Data Scientist at AFRY AB, Sweden.
Department of Medical Informatics, Faculty of Health Mashhad University of Medical Sciences, Mashhad, Iran.
J Prev Med Hyg. 2024 Aug 31;65(2):E221-E226. doi: 10.15167/2421-4248/jpmh2024.65.2.3045. eCollection 2024 Jun.
Low survival rates of breast cancer in developing countries are mainly due to the lack of early detection plans and adequate diagnosis and treatment facilities.

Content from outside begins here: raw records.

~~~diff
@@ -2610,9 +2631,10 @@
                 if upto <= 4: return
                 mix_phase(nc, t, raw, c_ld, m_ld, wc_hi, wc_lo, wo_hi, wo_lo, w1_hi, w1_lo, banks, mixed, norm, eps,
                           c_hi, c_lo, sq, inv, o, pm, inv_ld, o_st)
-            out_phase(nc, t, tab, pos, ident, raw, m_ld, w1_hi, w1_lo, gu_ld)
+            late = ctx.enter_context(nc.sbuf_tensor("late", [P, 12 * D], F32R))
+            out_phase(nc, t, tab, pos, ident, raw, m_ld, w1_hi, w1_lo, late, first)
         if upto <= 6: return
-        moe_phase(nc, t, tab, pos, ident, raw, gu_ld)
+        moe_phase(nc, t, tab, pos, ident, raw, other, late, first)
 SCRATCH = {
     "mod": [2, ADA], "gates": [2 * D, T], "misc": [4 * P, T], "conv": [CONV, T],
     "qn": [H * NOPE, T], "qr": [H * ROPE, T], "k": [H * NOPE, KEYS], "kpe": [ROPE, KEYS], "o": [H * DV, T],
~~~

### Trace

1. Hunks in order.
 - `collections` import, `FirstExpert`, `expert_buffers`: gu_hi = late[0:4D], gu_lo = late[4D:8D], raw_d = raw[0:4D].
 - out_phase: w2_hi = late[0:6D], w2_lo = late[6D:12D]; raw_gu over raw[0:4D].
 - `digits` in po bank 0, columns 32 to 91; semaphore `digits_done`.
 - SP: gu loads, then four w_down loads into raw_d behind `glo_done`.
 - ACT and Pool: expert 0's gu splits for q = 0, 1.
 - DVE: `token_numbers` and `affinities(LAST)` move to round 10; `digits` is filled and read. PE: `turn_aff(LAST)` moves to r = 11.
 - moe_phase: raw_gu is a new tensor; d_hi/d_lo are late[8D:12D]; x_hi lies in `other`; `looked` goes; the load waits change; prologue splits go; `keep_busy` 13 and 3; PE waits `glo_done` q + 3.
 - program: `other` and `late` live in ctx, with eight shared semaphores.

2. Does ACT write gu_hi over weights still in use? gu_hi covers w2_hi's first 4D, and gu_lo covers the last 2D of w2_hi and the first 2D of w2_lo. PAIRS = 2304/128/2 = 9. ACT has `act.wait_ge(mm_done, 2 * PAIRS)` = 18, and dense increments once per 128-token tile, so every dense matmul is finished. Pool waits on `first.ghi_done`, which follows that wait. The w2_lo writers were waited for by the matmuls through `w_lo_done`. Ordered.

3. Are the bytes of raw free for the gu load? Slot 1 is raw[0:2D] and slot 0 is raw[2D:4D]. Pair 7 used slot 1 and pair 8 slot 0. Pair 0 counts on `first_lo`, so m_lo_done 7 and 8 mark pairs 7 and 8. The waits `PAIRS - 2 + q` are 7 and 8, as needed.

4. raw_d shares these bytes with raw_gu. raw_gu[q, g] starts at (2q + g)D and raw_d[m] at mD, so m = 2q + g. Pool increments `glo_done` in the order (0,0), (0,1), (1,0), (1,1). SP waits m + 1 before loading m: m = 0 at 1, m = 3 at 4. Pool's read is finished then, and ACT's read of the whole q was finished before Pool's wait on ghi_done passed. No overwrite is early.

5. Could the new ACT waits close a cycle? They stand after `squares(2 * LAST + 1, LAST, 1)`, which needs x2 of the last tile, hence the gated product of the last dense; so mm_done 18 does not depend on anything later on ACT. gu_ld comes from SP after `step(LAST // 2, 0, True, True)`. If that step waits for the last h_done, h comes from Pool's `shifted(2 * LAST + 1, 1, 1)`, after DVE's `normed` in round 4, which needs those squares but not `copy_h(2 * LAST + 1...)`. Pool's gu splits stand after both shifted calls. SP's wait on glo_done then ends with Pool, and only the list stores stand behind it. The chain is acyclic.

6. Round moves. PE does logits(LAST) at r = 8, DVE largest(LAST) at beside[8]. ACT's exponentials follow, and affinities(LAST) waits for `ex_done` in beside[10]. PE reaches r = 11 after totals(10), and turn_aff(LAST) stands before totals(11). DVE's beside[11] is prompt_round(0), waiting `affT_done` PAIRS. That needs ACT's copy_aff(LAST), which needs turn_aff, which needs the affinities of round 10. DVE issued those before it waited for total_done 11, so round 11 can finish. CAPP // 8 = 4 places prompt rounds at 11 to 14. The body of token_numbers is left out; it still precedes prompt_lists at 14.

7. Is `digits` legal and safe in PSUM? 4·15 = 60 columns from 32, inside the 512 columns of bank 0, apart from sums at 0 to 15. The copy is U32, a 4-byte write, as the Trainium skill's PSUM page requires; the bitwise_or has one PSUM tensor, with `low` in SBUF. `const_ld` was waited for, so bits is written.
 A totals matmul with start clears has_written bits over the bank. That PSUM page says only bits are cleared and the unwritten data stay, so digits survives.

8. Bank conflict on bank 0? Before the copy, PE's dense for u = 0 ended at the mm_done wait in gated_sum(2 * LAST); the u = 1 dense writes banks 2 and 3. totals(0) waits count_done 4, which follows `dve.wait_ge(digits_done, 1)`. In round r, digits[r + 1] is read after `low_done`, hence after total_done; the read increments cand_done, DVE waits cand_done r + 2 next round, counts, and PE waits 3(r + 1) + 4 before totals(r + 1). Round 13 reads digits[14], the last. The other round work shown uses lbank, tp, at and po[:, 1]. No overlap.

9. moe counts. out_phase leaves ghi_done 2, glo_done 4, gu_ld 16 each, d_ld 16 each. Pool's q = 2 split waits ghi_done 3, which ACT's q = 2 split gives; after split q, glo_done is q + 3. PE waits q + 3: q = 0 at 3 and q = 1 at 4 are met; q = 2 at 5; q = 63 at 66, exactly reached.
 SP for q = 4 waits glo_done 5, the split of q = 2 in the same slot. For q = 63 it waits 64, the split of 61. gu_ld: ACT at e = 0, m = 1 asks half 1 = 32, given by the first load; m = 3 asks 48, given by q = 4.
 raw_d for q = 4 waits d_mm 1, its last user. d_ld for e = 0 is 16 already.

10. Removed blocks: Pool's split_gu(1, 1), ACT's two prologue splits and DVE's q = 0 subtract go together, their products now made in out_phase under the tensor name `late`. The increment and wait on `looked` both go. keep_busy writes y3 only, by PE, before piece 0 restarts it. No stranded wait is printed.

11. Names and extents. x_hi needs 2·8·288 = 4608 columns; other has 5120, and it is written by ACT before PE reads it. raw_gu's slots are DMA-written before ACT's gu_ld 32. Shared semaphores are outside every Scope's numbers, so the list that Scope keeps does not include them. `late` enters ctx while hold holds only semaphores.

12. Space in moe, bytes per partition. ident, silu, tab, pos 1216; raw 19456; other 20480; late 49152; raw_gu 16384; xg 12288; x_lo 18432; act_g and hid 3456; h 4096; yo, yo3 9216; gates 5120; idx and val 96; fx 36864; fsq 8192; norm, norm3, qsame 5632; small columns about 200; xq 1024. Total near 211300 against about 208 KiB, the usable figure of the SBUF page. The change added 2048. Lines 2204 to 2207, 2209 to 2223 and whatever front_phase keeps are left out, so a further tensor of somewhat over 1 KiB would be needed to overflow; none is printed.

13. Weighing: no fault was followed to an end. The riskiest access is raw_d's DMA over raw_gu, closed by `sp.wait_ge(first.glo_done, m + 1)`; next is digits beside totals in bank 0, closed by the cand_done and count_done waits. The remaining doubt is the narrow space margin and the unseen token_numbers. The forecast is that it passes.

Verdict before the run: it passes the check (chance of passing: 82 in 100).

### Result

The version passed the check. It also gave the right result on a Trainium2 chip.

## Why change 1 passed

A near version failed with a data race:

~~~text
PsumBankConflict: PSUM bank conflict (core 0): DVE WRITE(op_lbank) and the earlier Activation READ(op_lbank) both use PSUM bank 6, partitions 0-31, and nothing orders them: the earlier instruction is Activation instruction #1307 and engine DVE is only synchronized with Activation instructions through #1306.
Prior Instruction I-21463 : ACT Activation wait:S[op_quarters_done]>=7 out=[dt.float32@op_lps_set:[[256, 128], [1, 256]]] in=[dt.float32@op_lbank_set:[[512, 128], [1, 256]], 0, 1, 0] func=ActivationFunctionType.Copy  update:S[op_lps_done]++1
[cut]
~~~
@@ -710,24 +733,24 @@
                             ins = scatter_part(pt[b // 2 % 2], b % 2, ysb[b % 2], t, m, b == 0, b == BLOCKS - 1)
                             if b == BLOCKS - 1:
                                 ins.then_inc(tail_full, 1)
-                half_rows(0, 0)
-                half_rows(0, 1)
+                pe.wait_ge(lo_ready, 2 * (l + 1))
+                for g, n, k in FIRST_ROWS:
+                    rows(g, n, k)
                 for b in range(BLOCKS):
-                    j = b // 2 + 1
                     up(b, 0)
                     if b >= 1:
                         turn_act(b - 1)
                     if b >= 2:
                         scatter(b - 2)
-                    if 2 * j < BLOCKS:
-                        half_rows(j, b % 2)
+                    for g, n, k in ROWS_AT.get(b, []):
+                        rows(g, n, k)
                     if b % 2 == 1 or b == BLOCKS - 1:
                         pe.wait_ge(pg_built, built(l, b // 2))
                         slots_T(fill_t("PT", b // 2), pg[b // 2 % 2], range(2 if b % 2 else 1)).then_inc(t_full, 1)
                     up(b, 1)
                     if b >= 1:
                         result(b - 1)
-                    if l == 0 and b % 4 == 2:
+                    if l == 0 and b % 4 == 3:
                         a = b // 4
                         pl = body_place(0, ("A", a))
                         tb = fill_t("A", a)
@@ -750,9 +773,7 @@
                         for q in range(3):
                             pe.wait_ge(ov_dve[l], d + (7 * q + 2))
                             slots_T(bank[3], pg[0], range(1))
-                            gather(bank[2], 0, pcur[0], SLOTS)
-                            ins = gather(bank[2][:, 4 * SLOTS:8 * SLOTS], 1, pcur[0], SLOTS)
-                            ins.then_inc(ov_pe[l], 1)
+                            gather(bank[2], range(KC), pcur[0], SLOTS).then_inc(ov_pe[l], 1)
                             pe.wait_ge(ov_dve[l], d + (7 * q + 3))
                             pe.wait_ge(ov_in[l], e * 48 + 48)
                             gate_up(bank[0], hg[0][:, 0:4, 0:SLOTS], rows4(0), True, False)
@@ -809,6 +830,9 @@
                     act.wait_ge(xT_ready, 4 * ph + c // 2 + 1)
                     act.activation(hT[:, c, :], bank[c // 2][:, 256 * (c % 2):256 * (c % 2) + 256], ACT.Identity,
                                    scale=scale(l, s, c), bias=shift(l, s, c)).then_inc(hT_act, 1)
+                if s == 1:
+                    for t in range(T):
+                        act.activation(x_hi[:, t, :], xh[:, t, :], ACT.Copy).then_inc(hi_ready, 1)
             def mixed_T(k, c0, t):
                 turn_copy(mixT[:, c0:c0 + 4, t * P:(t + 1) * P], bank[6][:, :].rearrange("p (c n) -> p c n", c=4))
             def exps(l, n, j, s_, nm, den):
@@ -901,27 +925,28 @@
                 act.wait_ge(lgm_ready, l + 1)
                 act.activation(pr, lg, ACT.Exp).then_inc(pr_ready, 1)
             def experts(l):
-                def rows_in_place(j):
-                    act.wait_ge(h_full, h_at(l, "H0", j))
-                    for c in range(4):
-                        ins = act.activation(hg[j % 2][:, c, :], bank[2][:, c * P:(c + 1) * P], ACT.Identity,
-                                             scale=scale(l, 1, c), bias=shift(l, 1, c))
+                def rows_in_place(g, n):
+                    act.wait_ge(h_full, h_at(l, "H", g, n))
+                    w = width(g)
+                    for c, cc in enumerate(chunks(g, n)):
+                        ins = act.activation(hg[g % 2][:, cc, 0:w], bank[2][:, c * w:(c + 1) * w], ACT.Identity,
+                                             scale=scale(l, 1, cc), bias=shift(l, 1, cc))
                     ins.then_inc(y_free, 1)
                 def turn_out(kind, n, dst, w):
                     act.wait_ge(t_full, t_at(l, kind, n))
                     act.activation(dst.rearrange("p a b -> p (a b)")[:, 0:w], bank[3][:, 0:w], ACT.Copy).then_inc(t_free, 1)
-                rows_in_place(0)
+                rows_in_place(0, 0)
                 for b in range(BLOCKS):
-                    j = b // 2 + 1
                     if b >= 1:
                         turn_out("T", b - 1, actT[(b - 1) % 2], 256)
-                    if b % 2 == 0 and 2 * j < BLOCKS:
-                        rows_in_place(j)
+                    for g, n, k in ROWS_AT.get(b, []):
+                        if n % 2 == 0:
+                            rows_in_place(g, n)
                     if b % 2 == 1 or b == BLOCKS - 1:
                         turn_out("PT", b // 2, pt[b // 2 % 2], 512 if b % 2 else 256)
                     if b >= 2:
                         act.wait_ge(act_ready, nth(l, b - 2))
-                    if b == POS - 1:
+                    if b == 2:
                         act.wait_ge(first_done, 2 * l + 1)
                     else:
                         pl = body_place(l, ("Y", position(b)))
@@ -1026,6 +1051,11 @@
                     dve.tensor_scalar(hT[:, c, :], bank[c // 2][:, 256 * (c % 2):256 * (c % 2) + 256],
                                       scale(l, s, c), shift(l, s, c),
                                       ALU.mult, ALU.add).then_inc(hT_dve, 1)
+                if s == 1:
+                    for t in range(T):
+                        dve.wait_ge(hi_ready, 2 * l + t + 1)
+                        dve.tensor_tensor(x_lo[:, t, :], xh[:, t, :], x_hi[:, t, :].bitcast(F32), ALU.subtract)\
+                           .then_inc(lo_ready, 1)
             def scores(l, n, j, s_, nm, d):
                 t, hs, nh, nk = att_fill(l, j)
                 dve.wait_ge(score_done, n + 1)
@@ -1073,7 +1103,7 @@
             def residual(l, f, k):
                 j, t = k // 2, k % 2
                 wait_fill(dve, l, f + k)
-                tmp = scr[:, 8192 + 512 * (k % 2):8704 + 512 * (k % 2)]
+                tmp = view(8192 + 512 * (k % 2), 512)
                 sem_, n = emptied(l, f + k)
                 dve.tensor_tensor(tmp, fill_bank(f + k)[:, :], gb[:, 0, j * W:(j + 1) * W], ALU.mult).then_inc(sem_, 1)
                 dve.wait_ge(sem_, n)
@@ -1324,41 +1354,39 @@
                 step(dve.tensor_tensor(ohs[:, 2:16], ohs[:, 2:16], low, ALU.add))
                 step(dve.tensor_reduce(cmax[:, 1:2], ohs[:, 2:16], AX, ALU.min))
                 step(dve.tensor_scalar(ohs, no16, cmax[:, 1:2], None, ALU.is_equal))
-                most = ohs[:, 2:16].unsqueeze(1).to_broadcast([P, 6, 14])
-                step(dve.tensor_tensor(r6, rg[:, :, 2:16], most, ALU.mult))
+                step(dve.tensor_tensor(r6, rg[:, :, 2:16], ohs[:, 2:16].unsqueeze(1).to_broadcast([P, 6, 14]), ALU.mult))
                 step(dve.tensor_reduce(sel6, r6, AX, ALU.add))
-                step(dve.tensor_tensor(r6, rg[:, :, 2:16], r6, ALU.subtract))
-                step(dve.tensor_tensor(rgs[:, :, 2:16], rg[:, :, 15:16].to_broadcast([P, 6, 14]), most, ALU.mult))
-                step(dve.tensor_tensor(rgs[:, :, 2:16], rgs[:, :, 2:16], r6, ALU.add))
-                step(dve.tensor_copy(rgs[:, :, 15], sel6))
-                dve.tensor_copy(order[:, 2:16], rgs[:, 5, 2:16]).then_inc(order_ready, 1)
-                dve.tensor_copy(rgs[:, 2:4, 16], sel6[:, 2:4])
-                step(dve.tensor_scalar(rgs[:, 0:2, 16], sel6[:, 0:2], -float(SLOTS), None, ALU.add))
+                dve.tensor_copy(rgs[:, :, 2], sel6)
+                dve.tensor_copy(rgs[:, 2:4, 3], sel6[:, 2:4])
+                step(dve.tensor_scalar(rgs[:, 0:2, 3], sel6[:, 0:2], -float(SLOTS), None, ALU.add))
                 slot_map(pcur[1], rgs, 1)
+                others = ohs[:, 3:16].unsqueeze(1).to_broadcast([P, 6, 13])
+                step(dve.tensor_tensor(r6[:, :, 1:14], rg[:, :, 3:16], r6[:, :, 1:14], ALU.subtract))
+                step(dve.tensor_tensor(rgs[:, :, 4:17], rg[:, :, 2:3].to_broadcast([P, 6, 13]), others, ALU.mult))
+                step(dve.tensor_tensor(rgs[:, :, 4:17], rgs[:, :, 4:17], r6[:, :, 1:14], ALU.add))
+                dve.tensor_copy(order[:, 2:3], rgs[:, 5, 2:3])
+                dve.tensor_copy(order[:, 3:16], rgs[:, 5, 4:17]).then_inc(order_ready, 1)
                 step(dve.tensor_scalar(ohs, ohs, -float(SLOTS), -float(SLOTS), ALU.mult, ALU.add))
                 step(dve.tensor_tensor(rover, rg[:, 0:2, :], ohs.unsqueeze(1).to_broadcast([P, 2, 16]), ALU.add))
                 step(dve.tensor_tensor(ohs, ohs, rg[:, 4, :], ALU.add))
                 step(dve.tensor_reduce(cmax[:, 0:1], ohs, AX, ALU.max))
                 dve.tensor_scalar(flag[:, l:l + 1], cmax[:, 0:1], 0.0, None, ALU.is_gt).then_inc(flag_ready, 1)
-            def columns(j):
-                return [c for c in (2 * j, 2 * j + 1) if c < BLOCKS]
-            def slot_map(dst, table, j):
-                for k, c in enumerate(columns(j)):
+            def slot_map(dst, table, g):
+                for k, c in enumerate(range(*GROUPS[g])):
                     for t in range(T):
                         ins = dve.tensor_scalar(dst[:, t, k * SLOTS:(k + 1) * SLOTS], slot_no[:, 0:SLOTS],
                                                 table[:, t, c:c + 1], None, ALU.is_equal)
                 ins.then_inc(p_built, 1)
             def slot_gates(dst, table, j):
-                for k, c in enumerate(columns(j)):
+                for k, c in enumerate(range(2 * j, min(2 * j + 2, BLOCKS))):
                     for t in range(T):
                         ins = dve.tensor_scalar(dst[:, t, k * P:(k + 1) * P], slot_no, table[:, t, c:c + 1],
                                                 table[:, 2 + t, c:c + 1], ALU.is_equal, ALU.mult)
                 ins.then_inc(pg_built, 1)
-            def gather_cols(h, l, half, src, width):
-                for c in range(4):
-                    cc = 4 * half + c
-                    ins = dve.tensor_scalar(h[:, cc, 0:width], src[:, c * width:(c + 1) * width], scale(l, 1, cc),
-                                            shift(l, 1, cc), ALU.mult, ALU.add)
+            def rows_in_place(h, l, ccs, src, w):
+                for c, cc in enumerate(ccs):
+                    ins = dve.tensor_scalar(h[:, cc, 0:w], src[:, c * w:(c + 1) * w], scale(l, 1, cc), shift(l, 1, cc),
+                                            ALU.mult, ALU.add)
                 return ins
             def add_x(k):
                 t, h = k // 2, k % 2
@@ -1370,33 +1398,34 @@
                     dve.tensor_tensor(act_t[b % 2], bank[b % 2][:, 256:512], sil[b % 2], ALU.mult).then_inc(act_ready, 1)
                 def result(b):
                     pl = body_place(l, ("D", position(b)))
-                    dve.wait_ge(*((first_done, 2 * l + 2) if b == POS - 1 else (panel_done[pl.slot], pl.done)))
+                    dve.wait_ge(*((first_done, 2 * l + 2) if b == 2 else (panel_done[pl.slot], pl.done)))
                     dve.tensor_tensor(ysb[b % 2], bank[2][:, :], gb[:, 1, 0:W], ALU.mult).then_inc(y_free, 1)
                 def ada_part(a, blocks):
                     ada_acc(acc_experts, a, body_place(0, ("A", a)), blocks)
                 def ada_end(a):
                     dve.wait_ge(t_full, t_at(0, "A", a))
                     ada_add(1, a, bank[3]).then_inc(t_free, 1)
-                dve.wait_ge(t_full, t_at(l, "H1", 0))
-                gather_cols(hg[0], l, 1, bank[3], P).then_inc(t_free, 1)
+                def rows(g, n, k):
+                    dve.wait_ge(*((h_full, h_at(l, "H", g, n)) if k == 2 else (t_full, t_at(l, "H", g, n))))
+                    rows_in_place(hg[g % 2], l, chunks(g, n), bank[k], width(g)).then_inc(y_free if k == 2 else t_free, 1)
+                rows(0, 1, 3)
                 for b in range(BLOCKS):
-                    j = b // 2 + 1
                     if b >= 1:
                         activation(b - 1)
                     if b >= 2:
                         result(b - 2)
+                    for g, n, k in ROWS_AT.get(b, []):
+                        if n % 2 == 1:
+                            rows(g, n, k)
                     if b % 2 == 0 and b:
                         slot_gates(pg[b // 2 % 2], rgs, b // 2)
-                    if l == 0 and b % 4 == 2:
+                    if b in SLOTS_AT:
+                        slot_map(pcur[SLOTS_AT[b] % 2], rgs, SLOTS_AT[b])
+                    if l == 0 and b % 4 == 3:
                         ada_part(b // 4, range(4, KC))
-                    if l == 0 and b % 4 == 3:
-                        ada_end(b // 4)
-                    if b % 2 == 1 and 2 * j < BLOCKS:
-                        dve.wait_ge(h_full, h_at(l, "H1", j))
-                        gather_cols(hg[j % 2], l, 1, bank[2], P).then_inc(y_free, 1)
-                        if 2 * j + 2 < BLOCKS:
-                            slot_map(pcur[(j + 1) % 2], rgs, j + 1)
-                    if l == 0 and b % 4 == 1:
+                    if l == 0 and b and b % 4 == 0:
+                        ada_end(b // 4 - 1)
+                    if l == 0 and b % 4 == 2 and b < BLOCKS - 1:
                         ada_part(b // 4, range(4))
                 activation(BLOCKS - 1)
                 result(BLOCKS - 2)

This study aimed to apply machine learning techniques to recognize the most important breast cancer risk factors.
This case-control study included women aged 17-75 years who were referred to medical centers affiliated with Mashhad University of Medical Science between March 21, 2015, and March 19, 2016. The study had two datasets: one with 516 samples (258 cases and 258 controls) and another with 606 samples (303 cases and 303 controls). Written informed consent has been observed. Decision Tree (DT), Random Forest (RF), Logistic Regression (LR), and Principal Component Analysis (PCA) were applied using R studio software.
Regarding the DT and RF, the most important features that impact breast cancer were family cancer, individual history of breast cancer, biopsy sampling, rarely consumption of a dairy, fruit, and vegetable meal, while in PCA and LR these features including family cancer, pregnancy number, pregnancy tendency, abortion, first menstruation, the age of first childbirth and childbirth number.
Machine learning algorithms can be used to extract the most important factors in the diagnosis of breast cancer in developing countries such as Iran.
发展中国家乳腺癌的生存率较低,主要是由于缺乏早期检测计划以及足够的诊断和治疗设施。
本研究旨在应用机器学习技术来识别乳腺癌的最重要危险因素。
这项病例对照研究纳入了年龄在 17-75 岁之间的女性,这些女性于 2015 年 3 月 21 日至 2016 年 3 月 19 日期间被转诊到马什哈德医科大学附属医院。该研究有两个数据集:一个包含 516 个样本(258 个病例和 258 个对照),另一个包含 606 个样本(303 个病例和 303 个对照)。所有参与者均签署了书面知情同意书。决策树(DT)、随机森林(RF)、逻辑回归(LR)和主成分分析(PCA)使用 R studio 软件进行分析。
就 DT 和 RF 而言,影响乳腺癌的最重要特征是家族癌症、个人乳腺癌病史、活检采样、很少食用乳制品、水果和蔬菜餐,而在 PCA 和 LR 中,这些特征包括家族癌症、怀孕次数、怀孕倾向、流产、初潮、初产年龄和生育次数。
机器学习算法可用于提取伊朗等发展中国家乳腺癌诊断的最重要因素。